The cloud runtime environment is dynamic; therefore, allocating tasks to computing resources might include various scenarios. Metaheuristic algorithms are usually used to choose appropriate scheduling scenarios; however, they suffer from premature convergence, trapping in local optima, and imbalance between the exploration and exploitation of search space.

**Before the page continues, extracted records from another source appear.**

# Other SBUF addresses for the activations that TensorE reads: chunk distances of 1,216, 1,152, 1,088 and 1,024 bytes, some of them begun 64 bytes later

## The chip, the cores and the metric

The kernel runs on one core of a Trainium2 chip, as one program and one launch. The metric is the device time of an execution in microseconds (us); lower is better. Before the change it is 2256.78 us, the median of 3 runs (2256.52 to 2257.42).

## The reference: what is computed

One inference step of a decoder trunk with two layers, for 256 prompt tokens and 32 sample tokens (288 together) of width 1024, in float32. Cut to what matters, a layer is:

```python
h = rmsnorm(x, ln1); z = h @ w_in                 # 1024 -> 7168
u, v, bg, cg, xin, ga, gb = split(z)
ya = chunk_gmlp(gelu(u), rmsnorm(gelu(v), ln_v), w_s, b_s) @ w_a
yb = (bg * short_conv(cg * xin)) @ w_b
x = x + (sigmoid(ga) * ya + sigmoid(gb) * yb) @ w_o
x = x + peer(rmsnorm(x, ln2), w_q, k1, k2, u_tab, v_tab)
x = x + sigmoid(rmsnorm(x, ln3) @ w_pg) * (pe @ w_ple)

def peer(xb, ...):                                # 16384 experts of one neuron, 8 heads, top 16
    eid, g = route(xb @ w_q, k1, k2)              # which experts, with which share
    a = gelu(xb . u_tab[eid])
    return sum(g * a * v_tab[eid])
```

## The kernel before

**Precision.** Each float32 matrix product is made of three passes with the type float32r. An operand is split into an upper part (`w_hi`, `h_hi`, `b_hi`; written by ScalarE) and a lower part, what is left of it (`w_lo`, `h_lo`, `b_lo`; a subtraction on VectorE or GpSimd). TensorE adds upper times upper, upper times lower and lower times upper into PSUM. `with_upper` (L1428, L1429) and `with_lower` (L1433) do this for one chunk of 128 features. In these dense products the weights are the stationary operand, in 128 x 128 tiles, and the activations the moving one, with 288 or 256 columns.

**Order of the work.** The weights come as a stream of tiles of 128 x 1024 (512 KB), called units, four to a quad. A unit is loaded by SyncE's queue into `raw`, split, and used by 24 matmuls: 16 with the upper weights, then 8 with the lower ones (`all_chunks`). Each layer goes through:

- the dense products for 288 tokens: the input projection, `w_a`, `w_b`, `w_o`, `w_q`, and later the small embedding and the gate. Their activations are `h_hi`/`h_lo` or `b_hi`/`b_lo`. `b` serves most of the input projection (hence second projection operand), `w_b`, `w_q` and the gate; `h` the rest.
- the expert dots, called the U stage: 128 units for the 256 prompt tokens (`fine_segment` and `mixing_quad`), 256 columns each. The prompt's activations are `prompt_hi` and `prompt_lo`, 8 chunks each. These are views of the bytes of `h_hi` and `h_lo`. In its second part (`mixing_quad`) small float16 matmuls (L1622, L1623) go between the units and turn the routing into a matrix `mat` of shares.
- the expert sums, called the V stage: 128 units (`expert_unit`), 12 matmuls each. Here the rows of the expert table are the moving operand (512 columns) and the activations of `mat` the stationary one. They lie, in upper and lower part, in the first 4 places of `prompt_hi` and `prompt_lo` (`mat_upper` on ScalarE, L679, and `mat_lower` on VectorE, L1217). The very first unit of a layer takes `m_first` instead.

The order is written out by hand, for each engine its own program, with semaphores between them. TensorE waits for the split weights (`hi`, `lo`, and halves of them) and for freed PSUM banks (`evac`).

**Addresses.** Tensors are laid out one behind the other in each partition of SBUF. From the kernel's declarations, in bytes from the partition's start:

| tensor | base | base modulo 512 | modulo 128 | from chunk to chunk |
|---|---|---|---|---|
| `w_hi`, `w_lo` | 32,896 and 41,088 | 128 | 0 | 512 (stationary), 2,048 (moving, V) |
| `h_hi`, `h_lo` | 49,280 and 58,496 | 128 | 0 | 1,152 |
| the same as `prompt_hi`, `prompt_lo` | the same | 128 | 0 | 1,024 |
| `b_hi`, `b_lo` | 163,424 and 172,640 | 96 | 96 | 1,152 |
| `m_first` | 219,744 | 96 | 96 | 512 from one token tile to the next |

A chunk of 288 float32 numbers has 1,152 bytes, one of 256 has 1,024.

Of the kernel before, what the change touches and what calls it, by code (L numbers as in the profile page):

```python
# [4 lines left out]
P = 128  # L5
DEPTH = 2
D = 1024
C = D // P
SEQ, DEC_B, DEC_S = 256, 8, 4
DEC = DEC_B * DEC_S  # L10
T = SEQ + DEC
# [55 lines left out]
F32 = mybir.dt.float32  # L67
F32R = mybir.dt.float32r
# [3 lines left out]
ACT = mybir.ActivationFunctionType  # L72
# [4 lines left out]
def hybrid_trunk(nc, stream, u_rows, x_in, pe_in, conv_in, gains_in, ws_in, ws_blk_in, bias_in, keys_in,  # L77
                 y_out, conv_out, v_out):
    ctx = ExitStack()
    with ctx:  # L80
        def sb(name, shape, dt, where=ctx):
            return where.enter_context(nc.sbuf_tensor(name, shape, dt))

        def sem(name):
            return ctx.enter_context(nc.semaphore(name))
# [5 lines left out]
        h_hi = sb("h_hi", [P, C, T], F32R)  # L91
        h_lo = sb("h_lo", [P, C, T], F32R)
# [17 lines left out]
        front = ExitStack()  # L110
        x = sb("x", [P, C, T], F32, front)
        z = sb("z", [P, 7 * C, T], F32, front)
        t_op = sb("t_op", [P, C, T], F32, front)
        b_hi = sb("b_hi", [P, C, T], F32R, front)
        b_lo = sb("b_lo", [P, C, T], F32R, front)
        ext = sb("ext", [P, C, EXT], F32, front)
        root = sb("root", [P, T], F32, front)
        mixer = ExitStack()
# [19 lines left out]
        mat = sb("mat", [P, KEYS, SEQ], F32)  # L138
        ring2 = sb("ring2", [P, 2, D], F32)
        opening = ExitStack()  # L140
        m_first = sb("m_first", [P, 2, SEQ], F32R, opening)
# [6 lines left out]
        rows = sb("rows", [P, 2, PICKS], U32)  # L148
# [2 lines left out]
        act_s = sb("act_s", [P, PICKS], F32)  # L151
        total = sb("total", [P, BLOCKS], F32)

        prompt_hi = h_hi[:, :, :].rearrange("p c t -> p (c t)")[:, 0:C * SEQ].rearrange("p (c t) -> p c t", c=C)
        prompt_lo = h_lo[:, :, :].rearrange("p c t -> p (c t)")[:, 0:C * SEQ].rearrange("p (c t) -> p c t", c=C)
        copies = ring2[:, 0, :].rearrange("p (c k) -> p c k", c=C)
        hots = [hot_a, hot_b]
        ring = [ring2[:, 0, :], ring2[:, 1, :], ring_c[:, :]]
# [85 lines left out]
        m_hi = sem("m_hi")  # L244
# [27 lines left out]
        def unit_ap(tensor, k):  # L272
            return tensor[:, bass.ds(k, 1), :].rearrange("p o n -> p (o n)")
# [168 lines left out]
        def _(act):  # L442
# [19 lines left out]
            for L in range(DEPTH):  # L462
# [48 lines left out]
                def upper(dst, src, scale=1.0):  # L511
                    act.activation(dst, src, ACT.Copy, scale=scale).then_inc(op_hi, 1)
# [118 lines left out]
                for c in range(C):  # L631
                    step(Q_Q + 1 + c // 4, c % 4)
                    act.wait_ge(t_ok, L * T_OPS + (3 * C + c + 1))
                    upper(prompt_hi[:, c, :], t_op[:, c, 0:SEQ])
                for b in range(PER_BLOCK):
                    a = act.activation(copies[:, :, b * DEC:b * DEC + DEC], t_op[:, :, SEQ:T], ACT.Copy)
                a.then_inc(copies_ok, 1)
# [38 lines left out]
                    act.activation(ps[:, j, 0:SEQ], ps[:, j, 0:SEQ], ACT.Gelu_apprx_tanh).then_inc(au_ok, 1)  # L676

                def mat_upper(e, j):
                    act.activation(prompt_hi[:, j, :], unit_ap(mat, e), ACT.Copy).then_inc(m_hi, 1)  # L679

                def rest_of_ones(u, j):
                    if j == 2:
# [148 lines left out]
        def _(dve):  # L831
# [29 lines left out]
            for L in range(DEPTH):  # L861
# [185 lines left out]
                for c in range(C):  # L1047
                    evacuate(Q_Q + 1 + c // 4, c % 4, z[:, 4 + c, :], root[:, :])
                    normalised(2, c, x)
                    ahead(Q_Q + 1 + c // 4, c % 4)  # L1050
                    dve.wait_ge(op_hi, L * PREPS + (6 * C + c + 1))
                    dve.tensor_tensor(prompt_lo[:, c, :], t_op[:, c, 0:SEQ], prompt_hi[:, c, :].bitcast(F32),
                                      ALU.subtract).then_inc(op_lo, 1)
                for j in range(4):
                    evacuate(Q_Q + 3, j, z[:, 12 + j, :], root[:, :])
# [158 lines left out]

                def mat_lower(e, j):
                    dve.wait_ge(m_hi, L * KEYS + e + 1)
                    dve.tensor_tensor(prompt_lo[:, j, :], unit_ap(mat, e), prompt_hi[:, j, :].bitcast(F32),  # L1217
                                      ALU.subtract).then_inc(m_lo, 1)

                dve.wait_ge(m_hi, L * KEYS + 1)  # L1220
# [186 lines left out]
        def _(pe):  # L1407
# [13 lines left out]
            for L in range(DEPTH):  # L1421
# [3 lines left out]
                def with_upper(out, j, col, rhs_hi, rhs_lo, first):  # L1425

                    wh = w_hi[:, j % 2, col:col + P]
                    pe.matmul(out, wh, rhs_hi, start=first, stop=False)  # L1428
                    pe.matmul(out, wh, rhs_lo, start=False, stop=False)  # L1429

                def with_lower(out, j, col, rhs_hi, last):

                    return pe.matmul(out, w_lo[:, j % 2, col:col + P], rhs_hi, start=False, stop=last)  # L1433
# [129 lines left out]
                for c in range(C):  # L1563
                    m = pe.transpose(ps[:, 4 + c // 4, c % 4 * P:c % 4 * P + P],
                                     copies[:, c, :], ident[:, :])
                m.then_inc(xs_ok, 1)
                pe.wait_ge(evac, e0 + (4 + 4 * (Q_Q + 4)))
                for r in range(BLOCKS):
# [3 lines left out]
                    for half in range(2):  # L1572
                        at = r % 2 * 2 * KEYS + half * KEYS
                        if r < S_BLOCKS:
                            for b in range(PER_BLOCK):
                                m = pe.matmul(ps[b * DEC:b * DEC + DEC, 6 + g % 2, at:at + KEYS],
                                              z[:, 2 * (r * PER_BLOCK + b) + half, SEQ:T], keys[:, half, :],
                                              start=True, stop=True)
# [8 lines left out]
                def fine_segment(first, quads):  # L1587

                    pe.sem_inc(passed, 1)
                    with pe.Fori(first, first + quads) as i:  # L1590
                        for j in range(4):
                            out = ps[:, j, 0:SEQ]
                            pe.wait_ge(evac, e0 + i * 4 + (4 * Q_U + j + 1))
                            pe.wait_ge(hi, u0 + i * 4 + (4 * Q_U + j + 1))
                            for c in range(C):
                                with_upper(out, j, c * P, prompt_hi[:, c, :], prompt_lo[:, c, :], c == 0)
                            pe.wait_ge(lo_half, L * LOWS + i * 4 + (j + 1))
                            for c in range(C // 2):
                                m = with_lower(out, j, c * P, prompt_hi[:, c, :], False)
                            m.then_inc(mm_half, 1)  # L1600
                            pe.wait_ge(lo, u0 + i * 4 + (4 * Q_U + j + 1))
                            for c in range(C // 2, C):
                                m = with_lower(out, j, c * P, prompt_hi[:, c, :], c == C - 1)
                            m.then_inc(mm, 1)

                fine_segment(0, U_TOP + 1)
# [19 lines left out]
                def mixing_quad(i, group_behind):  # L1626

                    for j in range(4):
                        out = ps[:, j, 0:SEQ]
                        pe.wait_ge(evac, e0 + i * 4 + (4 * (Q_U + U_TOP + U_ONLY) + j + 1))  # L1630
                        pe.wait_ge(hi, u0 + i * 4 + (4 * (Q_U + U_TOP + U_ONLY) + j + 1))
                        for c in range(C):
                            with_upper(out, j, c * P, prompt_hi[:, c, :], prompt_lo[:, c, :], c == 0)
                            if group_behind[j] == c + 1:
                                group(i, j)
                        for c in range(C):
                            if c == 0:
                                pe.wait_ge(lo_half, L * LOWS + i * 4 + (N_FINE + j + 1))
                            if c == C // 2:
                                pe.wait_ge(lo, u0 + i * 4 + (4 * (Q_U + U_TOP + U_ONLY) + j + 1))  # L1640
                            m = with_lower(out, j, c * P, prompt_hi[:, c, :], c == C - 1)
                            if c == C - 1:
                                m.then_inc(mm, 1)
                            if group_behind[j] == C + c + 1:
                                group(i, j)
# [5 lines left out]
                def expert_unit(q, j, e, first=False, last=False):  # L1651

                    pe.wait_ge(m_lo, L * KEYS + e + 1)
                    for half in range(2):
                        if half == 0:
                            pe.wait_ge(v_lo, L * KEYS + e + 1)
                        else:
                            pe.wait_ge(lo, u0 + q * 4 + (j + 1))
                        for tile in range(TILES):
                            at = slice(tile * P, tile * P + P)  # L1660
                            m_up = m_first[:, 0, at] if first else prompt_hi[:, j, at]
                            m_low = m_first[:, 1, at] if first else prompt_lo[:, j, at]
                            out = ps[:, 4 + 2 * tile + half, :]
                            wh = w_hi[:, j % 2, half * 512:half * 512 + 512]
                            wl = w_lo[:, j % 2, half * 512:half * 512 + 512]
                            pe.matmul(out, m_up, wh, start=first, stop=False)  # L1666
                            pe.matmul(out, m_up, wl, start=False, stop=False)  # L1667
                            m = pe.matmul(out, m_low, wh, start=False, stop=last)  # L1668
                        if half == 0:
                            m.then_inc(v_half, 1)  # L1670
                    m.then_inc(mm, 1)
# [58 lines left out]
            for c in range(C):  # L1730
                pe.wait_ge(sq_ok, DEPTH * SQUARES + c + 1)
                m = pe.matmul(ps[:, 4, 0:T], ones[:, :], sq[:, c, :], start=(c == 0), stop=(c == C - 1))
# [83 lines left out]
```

The multi-verse optimizer (MVO) algorithm also suffers from similar problems. In this research, both Gabor filter and opposition-based learning methods are applied in the MVO algorithm to present the new algorithm GOMVO. The multi-tracker optimization (MTO) is applied in the GOMVO to present the new MTO-GOMVO hybrid algorithm. Then the scheduling framework MTOA-GOMVO@DSF is presented that applies the MTO-GOMVO metaheuristic algorithms in cloud computing scheduling. In the sequel, at first, the GOMVO algorithm is benchmarked applying CEC2017 benchmark functions and compared with several baseline algorithms in terms of mean error. Second, MTOA-GOMVO is also evaluated against related baseline algorithms in terms of mean error. Finally, MTOA-GOMVO is also applied in cloud computing to schedule independent tasks to virtual machines to improve average execution time, response time, throughput, and SLA violations. Simulation results applying NASA-iPSC real dataset showed that MTOA-GOMVO outweighs the baseline metaheuristic algorithms and performs well in scheduling cloud computing tasks.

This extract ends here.